Le refrescaré la memoria: fue acusado de abusar sexualmente de al menos dos de
sus monaguillos, pero cuando la denuncia se hizo pública el párroco en cuestión
desapareció. “Traslado a causa de motivos médicos”, le llamaron ustedes. Fue
absuelto de sus cargos por “falta de pruebas” y “prescripción del delito”.
El
anciano entrecerró los ojos tratando de acceder a algún confuso y lejano
recuerdo. Dolores supo que había tocado algún punto sensible y volvió a la
carga con desdén.
—Creo
recordar que fue usted quien se encargó de su defensa, ¿no es así? —otro
silencio, aún más tenso—. Pues bien… yo conocí bastante bien a Ignacio Ibarri
Devesa y estaba perfectamente sano hasta que se murió, hará cosa de dos años,
cuando se cayó por las escaleras, ebrio de vino. Y no fueron dos los
monaguillos que pasaron por sus viciosas y depravadas manos; fueron más de
cuarenta, a lo largo de los veinte años que estuvo de pastor en Builla… No me
invento nada, señor Escabeche; sus propios labios fueron los que me relataron
la mayor parte de sus indecencias.
Se
produjo un vacío incómodo. Dolores podía sentir el latido de su agitada sangre
en la sien.

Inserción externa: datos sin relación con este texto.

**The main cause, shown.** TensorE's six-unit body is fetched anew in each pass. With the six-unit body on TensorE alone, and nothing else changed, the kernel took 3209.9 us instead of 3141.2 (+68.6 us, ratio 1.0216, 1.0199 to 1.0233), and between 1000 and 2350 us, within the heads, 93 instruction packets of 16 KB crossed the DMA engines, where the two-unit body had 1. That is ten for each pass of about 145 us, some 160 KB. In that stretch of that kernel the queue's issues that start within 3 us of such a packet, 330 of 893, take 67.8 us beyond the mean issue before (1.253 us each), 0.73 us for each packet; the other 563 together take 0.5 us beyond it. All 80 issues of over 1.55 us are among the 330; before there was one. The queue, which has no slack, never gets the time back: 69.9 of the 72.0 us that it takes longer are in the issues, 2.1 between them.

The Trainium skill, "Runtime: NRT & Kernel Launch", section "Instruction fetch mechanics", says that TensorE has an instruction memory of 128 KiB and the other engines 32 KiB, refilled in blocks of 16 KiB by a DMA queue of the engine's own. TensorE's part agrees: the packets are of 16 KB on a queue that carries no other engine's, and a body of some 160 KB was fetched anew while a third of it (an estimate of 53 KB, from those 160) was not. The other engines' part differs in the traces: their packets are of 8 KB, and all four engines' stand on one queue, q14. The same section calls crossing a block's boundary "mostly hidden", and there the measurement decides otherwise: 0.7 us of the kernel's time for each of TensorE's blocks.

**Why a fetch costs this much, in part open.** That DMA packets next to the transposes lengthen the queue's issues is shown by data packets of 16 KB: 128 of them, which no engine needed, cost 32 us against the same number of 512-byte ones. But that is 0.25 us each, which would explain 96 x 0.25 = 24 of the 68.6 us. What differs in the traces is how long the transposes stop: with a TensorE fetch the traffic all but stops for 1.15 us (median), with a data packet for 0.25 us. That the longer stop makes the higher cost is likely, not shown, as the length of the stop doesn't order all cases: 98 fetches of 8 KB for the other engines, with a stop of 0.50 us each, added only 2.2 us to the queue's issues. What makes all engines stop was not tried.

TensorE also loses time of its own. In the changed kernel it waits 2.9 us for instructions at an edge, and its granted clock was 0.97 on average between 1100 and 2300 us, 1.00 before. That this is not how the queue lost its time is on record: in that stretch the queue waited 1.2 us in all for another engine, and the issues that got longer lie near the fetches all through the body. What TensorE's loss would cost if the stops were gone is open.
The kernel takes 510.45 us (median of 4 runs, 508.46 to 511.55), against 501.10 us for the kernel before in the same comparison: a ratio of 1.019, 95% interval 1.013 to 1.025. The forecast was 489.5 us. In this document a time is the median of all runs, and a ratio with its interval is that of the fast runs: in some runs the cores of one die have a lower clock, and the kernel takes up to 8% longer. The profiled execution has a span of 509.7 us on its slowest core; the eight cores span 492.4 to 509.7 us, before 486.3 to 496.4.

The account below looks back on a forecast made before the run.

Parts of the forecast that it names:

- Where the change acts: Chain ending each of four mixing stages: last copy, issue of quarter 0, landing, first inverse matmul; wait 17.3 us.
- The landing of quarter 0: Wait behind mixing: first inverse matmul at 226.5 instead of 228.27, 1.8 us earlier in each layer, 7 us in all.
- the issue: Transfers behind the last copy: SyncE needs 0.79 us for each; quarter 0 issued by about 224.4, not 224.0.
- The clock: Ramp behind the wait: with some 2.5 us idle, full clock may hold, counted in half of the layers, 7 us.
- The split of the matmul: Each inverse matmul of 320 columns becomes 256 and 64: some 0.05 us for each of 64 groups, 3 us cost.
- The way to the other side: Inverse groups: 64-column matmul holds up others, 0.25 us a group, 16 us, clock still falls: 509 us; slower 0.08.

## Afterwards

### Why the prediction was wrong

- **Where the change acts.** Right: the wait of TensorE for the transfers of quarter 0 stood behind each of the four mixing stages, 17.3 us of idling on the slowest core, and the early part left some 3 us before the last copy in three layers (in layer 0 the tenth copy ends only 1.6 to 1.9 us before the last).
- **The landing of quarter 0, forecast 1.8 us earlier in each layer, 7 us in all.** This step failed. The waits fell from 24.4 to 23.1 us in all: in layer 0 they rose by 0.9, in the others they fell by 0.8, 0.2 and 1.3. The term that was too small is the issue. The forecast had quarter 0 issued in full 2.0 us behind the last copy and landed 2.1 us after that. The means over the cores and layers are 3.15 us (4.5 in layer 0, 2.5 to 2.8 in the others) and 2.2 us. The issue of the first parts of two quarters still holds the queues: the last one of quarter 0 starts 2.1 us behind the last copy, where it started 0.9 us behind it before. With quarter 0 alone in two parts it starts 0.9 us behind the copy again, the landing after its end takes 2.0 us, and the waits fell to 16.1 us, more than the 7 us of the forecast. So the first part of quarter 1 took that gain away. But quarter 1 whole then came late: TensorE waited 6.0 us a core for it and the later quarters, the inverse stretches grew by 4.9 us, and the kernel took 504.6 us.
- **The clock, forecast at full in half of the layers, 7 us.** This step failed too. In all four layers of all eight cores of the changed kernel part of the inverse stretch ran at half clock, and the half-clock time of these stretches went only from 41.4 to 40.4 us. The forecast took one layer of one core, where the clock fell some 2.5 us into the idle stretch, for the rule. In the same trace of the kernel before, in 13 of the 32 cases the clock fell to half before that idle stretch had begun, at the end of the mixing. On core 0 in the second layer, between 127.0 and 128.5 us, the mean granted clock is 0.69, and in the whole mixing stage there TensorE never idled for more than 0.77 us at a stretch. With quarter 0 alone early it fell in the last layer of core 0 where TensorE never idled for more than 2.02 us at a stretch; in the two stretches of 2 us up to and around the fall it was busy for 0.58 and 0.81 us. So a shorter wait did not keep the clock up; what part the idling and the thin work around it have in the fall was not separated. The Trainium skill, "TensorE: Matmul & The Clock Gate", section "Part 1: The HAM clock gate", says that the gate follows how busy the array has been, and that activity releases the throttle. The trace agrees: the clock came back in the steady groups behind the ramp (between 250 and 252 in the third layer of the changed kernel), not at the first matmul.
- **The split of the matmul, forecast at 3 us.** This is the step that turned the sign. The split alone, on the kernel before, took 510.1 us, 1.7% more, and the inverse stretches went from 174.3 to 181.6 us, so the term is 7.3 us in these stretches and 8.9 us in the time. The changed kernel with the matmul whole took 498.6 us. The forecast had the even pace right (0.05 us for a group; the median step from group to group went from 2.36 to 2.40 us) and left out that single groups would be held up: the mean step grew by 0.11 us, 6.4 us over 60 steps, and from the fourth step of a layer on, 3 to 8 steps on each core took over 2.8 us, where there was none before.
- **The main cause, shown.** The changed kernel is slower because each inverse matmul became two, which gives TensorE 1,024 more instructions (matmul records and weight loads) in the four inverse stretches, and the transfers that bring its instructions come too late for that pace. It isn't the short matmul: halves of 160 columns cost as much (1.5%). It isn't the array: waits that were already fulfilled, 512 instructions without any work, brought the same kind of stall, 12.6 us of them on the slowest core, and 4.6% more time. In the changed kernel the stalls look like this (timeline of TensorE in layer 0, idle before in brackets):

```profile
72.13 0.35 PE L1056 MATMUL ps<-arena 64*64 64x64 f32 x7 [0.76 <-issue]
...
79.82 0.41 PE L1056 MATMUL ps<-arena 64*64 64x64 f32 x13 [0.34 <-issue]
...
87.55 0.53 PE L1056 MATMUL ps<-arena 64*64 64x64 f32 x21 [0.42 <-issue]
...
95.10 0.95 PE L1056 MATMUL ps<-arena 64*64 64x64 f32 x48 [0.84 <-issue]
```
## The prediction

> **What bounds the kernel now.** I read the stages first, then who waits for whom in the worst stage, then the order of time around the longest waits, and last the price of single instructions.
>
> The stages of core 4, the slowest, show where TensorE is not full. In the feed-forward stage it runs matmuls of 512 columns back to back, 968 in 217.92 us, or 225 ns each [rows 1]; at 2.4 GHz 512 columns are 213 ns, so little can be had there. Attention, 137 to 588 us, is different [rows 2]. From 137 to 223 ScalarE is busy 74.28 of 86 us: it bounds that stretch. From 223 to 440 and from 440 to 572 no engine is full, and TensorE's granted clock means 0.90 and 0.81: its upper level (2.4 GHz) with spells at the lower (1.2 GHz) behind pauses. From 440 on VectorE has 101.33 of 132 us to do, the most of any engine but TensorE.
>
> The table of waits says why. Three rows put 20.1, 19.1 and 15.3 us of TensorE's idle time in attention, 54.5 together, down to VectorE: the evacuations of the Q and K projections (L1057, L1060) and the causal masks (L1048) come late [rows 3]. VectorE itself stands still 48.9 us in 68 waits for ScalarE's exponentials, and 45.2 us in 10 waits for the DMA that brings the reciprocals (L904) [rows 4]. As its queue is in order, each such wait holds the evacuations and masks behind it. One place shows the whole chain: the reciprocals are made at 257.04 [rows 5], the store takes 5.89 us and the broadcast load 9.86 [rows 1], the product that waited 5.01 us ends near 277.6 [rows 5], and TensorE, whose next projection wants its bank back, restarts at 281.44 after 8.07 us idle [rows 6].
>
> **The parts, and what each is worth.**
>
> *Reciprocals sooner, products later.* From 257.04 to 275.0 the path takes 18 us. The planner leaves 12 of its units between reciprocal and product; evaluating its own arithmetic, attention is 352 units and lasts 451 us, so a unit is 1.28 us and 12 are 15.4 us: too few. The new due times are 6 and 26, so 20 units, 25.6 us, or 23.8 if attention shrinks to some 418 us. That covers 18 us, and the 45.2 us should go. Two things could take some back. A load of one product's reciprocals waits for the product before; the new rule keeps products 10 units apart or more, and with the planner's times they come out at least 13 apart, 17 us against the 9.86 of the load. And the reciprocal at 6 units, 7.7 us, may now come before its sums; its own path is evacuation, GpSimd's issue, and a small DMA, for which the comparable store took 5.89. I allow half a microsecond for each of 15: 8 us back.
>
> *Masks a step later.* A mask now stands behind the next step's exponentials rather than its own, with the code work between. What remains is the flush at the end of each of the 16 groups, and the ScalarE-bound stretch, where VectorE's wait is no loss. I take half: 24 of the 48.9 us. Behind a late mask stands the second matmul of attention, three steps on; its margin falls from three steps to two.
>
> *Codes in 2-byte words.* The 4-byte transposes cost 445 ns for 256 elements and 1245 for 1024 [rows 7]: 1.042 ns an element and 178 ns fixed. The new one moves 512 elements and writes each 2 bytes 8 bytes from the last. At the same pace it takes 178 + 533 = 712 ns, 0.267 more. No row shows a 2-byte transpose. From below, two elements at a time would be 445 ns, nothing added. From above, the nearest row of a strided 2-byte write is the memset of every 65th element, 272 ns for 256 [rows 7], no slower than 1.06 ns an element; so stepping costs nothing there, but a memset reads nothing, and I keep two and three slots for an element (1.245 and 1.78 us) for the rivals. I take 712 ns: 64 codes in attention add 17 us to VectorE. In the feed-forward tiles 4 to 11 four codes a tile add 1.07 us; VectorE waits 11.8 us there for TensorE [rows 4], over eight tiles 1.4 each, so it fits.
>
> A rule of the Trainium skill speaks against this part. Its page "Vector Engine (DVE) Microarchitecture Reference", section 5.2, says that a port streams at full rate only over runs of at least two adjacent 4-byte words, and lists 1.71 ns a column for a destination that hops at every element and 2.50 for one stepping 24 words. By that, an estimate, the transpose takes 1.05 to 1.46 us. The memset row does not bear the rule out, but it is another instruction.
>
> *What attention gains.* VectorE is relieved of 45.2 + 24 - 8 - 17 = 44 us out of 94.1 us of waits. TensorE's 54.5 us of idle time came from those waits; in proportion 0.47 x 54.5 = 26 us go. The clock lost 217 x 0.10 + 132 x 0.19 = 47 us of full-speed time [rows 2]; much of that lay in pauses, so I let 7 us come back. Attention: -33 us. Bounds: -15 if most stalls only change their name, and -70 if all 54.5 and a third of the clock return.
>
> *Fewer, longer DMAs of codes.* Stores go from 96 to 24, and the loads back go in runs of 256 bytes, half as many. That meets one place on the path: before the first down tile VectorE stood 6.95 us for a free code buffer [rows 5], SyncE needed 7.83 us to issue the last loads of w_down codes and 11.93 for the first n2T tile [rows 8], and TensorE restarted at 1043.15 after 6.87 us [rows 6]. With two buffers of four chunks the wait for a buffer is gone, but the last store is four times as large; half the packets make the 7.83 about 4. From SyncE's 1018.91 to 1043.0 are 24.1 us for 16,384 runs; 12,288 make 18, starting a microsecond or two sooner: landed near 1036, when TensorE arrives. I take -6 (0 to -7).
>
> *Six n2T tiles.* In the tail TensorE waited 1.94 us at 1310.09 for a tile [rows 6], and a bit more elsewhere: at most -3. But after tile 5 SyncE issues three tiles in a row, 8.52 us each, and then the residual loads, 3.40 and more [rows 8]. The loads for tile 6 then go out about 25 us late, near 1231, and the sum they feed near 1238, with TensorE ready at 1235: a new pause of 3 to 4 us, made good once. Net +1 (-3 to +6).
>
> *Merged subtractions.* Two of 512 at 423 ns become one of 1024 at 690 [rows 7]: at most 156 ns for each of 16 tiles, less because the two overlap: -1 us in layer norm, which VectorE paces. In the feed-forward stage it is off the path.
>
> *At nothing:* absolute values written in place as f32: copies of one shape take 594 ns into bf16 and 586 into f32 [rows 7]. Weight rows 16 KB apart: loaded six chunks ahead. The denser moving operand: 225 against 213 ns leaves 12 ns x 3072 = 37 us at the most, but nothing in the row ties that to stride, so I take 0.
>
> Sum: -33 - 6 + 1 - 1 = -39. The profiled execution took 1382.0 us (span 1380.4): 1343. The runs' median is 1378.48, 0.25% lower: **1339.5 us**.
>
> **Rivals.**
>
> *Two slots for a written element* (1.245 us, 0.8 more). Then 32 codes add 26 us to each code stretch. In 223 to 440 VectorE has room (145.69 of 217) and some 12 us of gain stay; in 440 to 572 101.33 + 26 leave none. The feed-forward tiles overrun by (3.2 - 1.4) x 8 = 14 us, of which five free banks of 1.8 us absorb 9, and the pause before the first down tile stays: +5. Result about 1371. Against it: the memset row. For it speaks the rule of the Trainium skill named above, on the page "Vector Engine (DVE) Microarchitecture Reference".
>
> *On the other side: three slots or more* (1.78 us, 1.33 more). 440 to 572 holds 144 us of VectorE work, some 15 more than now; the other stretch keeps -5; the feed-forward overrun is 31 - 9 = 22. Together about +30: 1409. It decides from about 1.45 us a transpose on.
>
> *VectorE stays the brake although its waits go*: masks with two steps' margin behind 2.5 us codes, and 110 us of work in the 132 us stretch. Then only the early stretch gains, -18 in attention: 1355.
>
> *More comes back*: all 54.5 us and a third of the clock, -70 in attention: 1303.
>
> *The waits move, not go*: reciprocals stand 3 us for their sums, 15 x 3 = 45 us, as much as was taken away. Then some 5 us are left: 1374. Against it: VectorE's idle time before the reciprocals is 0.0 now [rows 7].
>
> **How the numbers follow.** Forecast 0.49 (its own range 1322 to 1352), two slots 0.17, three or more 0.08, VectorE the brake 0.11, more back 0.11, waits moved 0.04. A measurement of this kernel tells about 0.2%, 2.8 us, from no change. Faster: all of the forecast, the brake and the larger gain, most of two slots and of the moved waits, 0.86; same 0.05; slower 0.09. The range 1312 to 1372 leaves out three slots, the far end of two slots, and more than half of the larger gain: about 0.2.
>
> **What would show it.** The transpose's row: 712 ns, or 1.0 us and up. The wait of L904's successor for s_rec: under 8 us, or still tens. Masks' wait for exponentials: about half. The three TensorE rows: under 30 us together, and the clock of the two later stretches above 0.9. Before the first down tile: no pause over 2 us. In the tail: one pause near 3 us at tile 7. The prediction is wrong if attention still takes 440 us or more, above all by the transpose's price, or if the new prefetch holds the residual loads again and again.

El sacerdote acarició con la yema de los dedos un pequeño crucifijo
que le colgaba del cuello, como si el contacto con el frío metal pudiera
descargar la inmensa cólera que le empezaba a hormiguear como una corriente de
alta tensión. Trató de contener el incendiario enojo que amenazaba consumirle.
—No
siga por ese camino, señora Menguada. No nos corresponde a nosotros juzgar las
abominaciones de otros. Tenga usted en cuenta que nos vemos obligados a luchar
diariamente con el diablo y por desgracia, ocasionalmente, alguno de nuestros
pastores se pudre al contacto de sus maléficos influjos. Cuando esto ocurre y
uno de nuestros soldados en Cristo sucumbe ante los asquerosos encantos del
Maligno a nosotros solamente nos corresponde rezar por la salvación de su alma.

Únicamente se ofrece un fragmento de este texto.